Every restaurateur seems to have a unique economic plan to make it work. Mamash's owners thought they would draw the corporate clientele; Prime Grill hoped for celebs like Paris Hilton and Larry King. The Magic Carpet's Nili Goldstein believes it's all about catering.
"A kosher restaurant has to establish a catering business," she said, because it has to be closed on Friday evenings and Saturdays -- the main profit days for non-kosher restaurants.
"You lose Friday and Saturday, you're left with Sunday, and you take away Jewish holidays -- it doesn't leave much for the owner to survive," she said.
When one of her three business partners died three years ago, she cut down on catering -- which should ideally be 15 percent of the business.
"There are a lot of non-licensed people operating catering businesses," she said -- non-restaurant owners who provide food at shul and private events -- cutting into restaurant profits.
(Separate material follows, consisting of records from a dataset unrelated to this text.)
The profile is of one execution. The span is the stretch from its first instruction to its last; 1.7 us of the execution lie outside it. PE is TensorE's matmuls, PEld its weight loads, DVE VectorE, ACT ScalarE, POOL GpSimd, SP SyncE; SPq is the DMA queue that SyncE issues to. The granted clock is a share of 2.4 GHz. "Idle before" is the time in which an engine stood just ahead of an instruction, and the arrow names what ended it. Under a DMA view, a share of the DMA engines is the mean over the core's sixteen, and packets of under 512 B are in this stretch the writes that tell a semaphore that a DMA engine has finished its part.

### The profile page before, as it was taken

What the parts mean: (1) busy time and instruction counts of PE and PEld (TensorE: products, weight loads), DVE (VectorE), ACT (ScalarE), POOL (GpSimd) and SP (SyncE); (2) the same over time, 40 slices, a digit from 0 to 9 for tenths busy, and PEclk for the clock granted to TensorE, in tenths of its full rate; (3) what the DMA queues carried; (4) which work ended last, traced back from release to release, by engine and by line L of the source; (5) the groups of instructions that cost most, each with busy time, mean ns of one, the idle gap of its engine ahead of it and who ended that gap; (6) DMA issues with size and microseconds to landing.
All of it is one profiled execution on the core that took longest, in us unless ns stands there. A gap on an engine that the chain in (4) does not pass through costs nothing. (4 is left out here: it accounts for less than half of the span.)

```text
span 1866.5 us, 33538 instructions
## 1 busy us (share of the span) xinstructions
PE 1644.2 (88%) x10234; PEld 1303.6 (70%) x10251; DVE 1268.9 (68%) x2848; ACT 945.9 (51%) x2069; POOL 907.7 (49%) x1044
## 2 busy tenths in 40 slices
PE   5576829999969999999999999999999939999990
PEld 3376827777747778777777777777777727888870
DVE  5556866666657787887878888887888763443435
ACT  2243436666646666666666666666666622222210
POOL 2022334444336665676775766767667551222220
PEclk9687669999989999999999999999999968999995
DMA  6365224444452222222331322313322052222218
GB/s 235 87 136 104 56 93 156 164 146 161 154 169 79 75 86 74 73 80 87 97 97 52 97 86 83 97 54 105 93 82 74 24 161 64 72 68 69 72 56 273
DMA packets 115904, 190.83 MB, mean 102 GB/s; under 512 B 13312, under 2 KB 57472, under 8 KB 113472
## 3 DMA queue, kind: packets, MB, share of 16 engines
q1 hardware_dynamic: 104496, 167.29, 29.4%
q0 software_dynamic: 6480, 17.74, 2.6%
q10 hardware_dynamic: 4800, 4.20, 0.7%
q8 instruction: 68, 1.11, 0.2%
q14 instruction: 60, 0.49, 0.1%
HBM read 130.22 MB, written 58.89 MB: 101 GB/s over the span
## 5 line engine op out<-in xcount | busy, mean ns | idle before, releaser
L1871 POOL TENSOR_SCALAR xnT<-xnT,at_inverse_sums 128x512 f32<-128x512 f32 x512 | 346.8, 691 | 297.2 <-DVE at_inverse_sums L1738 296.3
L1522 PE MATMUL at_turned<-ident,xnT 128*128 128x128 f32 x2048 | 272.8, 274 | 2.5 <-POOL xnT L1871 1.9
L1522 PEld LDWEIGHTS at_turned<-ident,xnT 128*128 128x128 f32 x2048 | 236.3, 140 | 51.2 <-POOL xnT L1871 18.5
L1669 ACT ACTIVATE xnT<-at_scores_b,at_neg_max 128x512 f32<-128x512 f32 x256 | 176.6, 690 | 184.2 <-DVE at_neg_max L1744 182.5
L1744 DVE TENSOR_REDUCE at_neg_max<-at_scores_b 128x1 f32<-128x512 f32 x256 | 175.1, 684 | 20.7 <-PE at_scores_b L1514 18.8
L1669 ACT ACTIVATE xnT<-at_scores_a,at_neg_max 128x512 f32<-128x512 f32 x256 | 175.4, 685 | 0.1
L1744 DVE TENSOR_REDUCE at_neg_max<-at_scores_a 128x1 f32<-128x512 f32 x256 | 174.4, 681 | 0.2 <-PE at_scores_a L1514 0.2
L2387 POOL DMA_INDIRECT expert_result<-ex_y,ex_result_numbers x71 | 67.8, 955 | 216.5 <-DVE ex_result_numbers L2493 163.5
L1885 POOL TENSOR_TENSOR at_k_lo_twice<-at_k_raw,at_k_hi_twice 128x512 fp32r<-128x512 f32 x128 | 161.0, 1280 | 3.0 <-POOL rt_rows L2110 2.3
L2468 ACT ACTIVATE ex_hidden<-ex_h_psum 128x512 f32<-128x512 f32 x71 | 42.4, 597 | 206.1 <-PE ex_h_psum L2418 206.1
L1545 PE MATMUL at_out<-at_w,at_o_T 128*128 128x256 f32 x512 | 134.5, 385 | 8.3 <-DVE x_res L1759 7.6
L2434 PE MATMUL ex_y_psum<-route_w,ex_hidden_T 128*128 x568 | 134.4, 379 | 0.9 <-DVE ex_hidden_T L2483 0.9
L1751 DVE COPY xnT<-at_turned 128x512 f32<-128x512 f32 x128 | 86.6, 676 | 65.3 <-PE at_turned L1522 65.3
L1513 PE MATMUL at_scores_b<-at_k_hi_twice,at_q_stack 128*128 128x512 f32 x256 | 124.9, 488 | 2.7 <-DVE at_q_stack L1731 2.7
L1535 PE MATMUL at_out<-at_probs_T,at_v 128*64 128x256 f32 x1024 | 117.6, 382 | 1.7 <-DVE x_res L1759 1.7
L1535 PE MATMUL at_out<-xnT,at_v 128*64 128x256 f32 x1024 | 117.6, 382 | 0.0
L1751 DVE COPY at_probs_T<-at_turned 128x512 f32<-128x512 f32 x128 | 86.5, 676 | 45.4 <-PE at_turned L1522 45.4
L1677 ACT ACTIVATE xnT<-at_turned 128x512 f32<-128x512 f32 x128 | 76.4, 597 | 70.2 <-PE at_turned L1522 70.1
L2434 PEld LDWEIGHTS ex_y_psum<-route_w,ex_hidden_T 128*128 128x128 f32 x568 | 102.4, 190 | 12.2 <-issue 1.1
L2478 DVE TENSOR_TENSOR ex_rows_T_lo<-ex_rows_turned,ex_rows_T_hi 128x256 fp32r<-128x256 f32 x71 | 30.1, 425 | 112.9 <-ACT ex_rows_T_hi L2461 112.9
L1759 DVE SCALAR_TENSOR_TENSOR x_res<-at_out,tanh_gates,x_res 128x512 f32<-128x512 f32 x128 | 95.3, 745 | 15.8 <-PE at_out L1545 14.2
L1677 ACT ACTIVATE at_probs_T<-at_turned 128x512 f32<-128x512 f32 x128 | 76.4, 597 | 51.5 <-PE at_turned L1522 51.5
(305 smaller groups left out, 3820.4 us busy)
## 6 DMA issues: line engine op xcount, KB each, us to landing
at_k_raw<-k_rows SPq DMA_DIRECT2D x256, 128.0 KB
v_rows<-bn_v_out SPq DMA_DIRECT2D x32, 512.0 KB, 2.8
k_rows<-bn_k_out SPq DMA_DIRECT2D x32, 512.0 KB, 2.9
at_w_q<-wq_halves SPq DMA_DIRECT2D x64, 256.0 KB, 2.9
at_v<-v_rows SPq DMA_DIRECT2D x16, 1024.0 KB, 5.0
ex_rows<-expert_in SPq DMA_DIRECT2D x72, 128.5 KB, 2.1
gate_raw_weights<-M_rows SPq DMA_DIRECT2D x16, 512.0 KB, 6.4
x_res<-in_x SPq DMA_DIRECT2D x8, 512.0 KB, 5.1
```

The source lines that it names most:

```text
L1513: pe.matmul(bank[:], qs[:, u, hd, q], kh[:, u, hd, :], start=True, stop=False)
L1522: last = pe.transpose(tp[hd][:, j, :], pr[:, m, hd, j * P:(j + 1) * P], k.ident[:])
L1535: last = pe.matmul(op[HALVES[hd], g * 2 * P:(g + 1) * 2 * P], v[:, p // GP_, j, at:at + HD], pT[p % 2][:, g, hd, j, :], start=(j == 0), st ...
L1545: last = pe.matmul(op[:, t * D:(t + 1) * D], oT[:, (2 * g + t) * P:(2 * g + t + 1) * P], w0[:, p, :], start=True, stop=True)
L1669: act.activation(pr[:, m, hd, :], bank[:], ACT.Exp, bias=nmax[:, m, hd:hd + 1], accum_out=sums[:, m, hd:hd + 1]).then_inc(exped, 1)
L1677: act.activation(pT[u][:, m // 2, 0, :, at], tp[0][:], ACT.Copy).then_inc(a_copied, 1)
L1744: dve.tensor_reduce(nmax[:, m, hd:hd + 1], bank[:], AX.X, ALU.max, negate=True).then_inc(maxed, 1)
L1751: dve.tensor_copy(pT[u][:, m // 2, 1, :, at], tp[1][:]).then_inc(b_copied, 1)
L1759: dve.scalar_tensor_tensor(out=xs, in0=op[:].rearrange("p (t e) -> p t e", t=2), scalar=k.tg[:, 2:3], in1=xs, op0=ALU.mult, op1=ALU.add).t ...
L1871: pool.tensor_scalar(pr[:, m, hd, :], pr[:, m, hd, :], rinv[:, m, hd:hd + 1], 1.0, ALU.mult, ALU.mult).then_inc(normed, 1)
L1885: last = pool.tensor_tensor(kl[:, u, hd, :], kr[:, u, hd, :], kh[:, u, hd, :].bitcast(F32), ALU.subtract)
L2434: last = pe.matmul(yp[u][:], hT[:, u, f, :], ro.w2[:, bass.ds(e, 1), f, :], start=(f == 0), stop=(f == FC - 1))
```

But the poor economy, difficult parking situation and increased competition also made her eager to sell. With the Pico-Olympic parking proposal, which would limit evening parking and hurt businesses like Magic Carpet, Goldstein decided it was time to get out. She sold her business to an Indian restaurant.
Even as she did, Delice Bakery opened its own restaurant across the street. It was perfect timing.
Julian Bohbot had been trying to buy the lot next to his French bakery since he opened Delice in 2001. He finally secured a 40-year lease and opened the Delice Bistro in March. The French steakhouse is centered around a faux Eiffel Tower that disappears into a circular crevice painted to look like the sky, and the dim lighting and close seating -- fitting 80-85 people -- give the place a bustling but cozy feel. It's haimish -- warm; kind of like the two restaurants Bohbot ran in Paris.
Although it's too soon to tell whether Delice Bistro will be a success, in the weeks before Passover the restaurant was full. Bohbot said he pays attention to the menu -- and prices.
"I am the cheapest kosher restaurant in the U.S.," he claimed, noting that his steak is priced at less than $30.